Rivest Cipher version 4 (RC4)
What is Rivest Cipher version 4 (RC4)?
Rivest Cipher version 4, or RC4, is a stream cipher that encrypts data one byte at a time by generating a pseudorandom keystream, but it is no longer considered suitable for modern secure use because of serious cryptographic weaknesses.
Examples
- An older wireless security design relied on RC4 to encrypt traffic, but later research showed that the cipher could be attacked in practical ways.

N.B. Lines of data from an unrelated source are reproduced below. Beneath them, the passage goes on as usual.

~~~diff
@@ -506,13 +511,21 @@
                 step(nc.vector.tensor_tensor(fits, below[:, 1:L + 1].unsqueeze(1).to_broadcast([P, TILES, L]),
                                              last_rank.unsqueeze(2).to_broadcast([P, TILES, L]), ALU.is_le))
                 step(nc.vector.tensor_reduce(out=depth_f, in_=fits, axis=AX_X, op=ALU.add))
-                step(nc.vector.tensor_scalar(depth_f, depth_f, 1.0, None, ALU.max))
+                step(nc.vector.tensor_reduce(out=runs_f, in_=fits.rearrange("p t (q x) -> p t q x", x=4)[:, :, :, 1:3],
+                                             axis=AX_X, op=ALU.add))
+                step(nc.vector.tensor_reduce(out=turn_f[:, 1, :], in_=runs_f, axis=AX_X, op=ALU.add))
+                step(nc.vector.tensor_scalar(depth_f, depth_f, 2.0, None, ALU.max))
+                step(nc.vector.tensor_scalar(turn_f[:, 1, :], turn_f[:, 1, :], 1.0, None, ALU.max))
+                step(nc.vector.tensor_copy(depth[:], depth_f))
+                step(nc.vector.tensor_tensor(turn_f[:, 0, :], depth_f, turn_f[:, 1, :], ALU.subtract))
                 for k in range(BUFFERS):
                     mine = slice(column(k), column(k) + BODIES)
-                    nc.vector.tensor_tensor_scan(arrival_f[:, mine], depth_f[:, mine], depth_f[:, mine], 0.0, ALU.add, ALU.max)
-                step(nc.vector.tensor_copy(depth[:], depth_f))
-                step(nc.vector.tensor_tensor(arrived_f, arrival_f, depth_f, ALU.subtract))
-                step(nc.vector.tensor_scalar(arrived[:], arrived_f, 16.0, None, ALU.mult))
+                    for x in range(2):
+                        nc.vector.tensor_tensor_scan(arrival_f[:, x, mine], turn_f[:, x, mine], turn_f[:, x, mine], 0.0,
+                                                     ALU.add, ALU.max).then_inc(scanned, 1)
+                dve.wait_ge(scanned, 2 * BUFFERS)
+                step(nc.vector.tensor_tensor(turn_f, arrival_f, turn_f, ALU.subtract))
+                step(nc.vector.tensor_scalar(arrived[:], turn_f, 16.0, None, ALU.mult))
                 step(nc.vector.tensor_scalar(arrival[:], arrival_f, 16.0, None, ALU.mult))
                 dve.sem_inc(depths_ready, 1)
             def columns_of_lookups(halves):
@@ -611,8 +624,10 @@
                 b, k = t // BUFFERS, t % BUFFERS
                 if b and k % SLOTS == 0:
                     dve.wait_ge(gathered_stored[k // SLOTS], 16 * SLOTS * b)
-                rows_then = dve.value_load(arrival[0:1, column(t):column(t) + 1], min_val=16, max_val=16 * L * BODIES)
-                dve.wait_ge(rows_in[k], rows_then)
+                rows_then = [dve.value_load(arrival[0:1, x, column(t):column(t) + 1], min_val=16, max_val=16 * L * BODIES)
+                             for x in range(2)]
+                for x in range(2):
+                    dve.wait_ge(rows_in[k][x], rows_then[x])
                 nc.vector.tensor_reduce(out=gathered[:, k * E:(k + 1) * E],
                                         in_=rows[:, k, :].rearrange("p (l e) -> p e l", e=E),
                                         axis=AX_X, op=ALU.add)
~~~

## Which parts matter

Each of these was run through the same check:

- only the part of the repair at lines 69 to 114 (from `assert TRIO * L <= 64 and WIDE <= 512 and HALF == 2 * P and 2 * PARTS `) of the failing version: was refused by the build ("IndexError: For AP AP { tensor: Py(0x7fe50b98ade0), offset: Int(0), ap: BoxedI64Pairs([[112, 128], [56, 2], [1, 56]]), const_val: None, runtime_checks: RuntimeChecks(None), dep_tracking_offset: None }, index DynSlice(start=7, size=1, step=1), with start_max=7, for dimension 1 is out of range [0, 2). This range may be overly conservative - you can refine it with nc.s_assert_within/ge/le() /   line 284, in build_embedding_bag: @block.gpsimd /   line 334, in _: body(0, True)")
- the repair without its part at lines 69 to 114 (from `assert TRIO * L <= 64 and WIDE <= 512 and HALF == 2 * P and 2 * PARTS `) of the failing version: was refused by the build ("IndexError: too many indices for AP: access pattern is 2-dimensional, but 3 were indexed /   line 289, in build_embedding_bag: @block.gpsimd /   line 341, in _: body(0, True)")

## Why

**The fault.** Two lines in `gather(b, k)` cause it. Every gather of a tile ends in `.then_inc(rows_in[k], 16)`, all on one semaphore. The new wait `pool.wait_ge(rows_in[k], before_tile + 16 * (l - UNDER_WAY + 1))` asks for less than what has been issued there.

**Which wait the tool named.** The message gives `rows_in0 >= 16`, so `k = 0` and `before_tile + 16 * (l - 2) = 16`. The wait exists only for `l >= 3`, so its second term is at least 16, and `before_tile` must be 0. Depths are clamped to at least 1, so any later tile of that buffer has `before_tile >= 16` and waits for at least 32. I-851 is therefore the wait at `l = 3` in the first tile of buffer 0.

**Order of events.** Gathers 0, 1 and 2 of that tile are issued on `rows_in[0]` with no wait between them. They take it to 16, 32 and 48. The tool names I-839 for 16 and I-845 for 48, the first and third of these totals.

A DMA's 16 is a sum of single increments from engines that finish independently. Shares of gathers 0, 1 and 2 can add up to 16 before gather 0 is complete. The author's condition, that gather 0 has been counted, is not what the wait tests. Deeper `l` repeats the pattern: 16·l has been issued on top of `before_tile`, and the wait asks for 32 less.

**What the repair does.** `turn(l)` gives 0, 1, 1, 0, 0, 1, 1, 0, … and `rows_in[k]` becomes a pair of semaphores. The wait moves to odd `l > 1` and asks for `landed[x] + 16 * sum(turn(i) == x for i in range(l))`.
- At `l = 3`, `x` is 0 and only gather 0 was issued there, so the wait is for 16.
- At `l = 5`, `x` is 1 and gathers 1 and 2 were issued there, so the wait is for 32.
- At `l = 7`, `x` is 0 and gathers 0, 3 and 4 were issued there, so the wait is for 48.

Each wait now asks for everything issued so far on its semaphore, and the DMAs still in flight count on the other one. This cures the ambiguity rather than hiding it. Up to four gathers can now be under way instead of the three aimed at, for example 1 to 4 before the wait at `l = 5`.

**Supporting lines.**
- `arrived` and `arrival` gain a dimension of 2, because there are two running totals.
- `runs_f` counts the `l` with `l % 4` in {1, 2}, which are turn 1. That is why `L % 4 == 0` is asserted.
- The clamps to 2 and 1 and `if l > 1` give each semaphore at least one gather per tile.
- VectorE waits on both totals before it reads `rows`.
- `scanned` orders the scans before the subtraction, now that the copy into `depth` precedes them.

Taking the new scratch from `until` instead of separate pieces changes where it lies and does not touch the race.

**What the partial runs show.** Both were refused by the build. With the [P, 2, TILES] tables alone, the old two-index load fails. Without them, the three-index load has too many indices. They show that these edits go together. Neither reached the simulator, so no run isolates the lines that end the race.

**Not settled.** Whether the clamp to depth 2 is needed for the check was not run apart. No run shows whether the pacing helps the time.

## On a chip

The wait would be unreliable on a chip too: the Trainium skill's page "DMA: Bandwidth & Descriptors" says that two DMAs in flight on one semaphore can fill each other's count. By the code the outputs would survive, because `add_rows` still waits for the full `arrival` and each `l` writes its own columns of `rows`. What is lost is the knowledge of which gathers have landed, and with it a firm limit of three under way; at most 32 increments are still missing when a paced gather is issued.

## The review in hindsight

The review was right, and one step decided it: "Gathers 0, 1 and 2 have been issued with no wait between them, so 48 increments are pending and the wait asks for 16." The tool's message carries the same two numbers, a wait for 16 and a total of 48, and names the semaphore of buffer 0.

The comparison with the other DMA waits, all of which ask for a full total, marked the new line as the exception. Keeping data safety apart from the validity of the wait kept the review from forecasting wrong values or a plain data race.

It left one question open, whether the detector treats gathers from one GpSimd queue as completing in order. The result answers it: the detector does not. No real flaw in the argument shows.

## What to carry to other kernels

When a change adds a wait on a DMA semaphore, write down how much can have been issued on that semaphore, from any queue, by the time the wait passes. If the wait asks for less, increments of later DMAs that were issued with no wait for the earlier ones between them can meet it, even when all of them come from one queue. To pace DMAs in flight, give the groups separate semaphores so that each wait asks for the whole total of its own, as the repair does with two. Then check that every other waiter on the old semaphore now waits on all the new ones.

- A legacy software review finds RC4 still enabled in an old protocol implementation and recommends replacing it with a stronger modern algorithm.
Discover 🔎
Encryption systems are often judged first by whether they can turn readable data into unreadable data. That is only the beginning. A cipher must also stand up to years of analysis, hostile use, and real-world deployment mistakes. RC4 is important because it shows how a cipher can be fast, popular, and widely adopted, yet still become a poor security choice once its weaknesses are understood.
For a long time, RC4 appeared in many real systems because it was simple, efficient, and easy to implement in software. Over time, however, researchers found statistical biases and practical weaknesses that made the cipher far less trustworthy than it first appeared. RC4 now matters mainly as a technical lesson in stream ciphers, key stream generation, and cryptographic decline.
Summary 📝
RC4 is a stream cipher that encrypts data by generating a keystream and combining it with plaintext one byte at a time. Its internal design made it fast and widely used, but weaknesses in its keystream and key scheduling created biases that eventually made the cipher unsafe for modern protection. Today, RC4 is most useful as a historical and technical example of how stream ciphers work and how cryptographic weaknesses emerge over time.